Many languages with GC allow programmers to fine-tune it (see for example the Java 8 Virtual Machine Garbage Collection Tuning Guide or the .Net Garbage Collection documentation)
Introduction
Objects become eligible for garbage collection (GC) if they are no longer reachable by the main entry point(s) in a program. GC is usually not performed explicitly by the user, but to let the GC know an object is no longer needed a developer can:
Dereference / assign null
someFunction {
var a = 1;
var b = 2;
a = null; // GC can now free the memory used for variable a
...
} // local variable b not dereferenced but will be subject to GC when function ends
Use weak references
Most languages with GC allow you to create weak references to an object which do not count as a reference for the GC. If there are only weak references to an object and no strong (normal) references, then the object is eligible for GC.
WeakReference wr = new WeakReference(createSomeObject());
Note that after this code it is dangerous to use the target of the weak reference without checking if the object still exists. Beginner-programmers sometimes make the mistake of using code like this:
if wr.target is not null {
doSomeAction(wr.target);
}
This can cause problems because GC may have been invoked after the null check and before the execution of doSomeAction. It’s better to first create a (temporary) strong reference to the object like this:
Object strongRef = wr.target;
if strongRef is not null {
doSomeAction(strongRef);
}
strongRef = null;
Enabling verbose gc logging in Java
Normally the jvm’s garbage collection (gc) is transparent to the user (developer/engineer).
GC tuning is normally not required unless the user faces a memory leak or has an application that requires large amount of memory - both of which eventually lead to an out-of-memory exception which compels the user to look into the problem.

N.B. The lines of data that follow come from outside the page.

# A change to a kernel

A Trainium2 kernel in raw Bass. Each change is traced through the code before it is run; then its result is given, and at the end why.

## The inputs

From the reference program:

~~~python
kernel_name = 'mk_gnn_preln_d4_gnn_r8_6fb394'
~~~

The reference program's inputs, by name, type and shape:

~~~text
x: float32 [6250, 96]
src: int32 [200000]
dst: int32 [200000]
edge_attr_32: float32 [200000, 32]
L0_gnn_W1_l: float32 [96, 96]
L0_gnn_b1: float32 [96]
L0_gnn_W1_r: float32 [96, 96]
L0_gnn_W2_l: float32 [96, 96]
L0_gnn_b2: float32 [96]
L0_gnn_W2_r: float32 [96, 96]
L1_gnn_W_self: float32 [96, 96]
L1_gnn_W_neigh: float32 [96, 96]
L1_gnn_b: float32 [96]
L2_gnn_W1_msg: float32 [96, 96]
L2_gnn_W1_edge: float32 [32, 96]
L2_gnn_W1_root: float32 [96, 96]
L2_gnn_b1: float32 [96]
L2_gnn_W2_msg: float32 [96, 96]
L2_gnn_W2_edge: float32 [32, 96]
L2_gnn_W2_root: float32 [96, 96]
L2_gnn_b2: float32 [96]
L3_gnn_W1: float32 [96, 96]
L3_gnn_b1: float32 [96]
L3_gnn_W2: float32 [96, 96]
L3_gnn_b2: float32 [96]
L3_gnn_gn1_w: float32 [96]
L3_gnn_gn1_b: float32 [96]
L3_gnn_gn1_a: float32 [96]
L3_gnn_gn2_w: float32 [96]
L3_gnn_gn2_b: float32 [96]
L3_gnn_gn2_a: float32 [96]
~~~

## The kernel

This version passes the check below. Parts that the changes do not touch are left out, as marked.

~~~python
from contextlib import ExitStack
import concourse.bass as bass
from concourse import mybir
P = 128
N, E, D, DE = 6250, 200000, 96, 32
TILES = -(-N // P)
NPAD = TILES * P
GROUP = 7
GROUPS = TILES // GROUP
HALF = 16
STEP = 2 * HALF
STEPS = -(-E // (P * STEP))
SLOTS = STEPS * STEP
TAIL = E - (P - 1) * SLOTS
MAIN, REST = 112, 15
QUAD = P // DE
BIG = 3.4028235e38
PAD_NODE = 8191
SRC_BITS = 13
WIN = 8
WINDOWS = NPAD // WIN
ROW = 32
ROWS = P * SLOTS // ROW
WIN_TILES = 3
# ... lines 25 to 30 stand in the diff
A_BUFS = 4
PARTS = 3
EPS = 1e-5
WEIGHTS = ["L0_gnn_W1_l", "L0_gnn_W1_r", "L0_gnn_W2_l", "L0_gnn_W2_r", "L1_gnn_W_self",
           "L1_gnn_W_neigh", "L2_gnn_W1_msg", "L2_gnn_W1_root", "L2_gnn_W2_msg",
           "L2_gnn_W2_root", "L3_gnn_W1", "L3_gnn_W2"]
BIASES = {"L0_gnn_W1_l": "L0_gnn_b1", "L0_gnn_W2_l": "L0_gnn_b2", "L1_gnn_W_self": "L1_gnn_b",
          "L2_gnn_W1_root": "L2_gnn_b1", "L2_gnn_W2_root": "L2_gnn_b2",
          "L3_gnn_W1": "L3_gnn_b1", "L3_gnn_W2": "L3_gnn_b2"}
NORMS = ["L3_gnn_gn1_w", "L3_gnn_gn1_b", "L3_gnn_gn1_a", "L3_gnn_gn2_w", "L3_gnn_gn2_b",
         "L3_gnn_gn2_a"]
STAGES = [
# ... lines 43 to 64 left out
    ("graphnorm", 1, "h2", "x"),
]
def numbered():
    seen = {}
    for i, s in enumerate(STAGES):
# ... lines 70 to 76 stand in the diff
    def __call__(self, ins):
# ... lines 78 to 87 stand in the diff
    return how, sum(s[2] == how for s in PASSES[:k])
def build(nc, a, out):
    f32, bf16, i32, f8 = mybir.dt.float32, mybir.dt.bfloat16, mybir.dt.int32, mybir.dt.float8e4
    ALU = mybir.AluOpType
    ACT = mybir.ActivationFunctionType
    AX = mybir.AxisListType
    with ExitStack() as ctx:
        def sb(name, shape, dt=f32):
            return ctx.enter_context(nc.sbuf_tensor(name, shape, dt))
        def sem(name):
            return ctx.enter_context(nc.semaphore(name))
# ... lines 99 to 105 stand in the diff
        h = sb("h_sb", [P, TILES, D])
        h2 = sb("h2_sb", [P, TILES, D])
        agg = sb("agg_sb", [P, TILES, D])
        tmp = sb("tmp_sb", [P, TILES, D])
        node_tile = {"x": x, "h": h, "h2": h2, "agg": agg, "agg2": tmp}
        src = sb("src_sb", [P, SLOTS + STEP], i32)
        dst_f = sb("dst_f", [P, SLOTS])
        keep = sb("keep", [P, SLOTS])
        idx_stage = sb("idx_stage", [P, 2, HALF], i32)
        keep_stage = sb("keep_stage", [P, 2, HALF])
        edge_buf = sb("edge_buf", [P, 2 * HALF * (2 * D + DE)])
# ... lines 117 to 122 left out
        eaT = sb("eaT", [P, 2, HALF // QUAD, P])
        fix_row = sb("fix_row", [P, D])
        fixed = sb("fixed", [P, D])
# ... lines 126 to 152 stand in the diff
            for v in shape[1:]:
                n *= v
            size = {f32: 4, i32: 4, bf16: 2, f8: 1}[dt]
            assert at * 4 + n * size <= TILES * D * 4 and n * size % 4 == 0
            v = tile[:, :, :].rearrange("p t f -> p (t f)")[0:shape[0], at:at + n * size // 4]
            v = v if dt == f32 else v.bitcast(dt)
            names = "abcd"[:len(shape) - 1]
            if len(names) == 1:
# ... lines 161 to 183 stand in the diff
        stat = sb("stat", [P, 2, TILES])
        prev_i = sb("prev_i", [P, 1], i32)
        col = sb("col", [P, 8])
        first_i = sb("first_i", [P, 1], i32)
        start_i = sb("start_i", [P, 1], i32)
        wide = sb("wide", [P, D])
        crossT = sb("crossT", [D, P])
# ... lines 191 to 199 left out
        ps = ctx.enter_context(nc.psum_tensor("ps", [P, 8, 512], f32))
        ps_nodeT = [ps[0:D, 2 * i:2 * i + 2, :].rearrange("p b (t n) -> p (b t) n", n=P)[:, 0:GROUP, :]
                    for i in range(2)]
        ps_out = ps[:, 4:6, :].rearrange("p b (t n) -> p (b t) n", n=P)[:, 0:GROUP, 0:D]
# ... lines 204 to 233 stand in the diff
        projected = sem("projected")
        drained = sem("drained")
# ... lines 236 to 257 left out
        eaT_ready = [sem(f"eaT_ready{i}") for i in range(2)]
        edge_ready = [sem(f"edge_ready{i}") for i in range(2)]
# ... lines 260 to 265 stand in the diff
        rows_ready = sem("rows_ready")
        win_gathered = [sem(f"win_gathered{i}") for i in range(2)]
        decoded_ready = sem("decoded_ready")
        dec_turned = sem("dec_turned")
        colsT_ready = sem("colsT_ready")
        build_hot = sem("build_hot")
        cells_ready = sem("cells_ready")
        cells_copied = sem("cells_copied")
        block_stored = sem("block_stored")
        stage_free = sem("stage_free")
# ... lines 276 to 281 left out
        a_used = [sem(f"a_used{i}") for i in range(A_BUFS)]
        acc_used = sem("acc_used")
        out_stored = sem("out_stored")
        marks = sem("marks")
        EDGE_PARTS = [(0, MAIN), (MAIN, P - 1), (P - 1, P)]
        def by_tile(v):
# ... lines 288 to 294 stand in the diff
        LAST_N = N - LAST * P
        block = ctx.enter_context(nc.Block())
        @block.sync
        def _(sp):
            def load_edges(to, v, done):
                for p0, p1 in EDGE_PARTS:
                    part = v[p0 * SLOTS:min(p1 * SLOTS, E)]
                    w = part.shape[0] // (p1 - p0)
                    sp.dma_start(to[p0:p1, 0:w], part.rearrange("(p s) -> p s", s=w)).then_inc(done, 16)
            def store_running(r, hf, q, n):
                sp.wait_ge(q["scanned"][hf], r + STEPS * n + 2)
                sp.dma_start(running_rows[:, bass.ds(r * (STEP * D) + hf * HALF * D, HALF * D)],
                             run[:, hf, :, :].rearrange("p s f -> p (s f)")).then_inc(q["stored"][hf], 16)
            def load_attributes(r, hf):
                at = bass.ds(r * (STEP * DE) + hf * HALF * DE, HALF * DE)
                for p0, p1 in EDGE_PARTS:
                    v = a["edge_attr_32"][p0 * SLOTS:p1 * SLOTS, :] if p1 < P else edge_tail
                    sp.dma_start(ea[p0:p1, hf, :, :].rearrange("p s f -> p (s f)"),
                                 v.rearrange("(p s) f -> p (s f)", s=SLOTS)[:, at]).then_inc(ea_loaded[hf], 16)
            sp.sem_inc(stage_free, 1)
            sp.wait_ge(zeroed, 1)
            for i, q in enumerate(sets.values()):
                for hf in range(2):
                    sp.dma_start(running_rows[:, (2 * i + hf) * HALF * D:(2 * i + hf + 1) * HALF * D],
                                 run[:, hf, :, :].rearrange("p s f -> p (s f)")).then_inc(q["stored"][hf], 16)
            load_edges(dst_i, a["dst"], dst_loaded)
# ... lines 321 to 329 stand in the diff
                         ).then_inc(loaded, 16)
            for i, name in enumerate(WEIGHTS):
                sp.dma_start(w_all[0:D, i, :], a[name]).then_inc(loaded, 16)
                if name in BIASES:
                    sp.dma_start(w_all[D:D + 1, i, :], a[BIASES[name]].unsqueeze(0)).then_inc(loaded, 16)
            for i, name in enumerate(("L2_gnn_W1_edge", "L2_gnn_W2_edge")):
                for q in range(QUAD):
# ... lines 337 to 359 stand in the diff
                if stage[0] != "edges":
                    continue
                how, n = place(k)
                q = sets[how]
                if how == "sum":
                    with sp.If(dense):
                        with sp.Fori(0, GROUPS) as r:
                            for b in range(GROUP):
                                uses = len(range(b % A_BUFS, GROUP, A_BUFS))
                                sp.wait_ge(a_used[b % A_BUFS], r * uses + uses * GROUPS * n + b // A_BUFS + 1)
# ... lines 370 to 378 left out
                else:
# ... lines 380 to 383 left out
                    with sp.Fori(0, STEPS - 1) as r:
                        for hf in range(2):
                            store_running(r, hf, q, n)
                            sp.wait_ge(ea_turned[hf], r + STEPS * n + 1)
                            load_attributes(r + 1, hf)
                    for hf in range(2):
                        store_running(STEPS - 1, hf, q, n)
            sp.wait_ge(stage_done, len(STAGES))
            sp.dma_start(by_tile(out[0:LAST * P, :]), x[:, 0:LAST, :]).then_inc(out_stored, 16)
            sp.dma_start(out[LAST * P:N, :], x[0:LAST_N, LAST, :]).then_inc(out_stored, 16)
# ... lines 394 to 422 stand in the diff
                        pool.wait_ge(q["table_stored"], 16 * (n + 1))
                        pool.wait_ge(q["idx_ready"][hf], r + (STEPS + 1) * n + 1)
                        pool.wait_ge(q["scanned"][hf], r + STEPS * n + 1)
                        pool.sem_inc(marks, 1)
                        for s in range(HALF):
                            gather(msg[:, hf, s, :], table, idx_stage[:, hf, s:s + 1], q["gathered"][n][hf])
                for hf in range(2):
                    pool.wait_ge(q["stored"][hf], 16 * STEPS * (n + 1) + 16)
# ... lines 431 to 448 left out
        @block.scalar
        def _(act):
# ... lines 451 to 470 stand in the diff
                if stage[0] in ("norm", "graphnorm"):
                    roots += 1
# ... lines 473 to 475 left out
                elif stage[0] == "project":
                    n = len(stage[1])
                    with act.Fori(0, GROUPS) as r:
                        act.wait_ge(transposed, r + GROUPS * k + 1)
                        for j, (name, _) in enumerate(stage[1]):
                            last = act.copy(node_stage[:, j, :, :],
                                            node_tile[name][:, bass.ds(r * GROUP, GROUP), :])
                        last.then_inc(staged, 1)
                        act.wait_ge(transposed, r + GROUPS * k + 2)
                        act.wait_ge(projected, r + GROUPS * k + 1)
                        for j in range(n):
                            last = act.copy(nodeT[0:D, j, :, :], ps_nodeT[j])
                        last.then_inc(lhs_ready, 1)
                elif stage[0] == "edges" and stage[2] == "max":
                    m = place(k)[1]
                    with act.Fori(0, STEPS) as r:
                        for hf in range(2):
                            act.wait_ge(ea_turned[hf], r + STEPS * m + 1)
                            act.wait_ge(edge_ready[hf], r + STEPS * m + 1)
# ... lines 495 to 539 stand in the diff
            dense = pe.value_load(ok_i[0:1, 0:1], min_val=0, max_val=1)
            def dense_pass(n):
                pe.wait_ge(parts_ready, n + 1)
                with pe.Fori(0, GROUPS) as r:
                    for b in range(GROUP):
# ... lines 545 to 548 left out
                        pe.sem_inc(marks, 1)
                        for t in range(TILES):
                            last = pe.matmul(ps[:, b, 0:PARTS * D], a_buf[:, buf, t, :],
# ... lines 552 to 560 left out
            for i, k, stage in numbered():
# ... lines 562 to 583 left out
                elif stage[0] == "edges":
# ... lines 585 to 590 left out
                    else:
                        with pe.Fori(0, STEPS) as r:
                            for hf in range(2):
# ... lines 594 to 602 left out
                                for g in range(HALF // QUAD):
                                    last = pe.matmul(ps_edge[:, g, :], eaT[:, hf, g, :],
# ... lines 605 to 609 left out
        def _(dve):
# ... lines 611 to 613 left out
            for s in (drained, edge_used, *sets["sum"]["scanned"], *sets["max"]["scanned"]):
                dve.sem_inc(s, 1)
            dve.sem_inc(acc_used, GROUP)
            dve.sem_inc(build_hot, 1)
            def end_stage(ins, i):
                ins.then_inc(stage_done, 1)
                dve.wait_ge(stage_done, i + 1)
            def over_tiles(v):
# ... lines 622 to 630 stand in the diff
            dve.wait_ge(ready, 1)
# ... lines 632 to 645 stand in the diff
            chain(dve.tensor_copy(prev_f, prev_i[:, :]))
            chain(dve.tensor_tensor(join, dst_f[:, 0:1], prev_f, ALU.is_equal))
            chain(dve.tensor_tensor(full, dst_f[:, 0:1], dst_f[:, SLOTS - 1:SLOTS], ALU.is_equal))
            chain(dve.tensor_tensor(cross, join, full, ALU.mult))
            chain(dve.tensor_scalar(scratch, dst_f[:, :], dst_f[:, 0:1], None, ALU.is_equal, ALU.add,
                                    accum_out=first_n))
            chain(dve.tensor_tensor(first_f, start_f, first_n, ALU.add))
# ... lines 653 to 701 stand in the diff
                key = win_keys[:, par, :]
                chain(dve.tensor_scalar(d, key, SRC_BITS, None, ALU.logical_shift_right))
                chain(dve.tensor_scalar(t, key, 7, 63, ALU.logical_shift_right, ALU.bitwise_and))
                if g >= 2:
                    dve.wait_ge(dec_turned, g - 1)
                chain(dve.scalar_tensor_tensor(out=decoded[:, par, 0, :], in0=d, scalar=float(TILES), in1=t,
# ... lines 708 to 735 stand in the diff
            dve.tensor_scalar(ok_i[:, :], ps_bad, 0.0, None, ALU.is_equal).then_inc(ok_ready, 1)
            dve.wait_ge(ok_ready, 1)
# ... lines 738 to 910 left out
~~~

The first step is typically to increase the memory (either the heap or the perm-gen/meta-space depending on whether its due to load at runtime or the libary base of the application is large or there is a leak in the classloading or thread-handling mechanism). But whenever that is not feasible, the next step is to try to understand what is going wrong.
If one wants just the snapshot at a particular instant in time, then the jstat
utility that is part of the jdk would suffice.
However for a more detailed understanding, it is helpful to have a log containing the snapshot of the heap before and after each gc event. For that the user has to enable verbose gc logging by using the -verbose:gc
as part of the jvm startup parameters and including -XX:+PrintGCDetails
and -XX:+PrintGCTimeStamp
flags.
For those who would like to pro-actively profile their application, there are also tools such as jvisualvm
that is also part of the jdk through which they can gain insight into the applications behaviour.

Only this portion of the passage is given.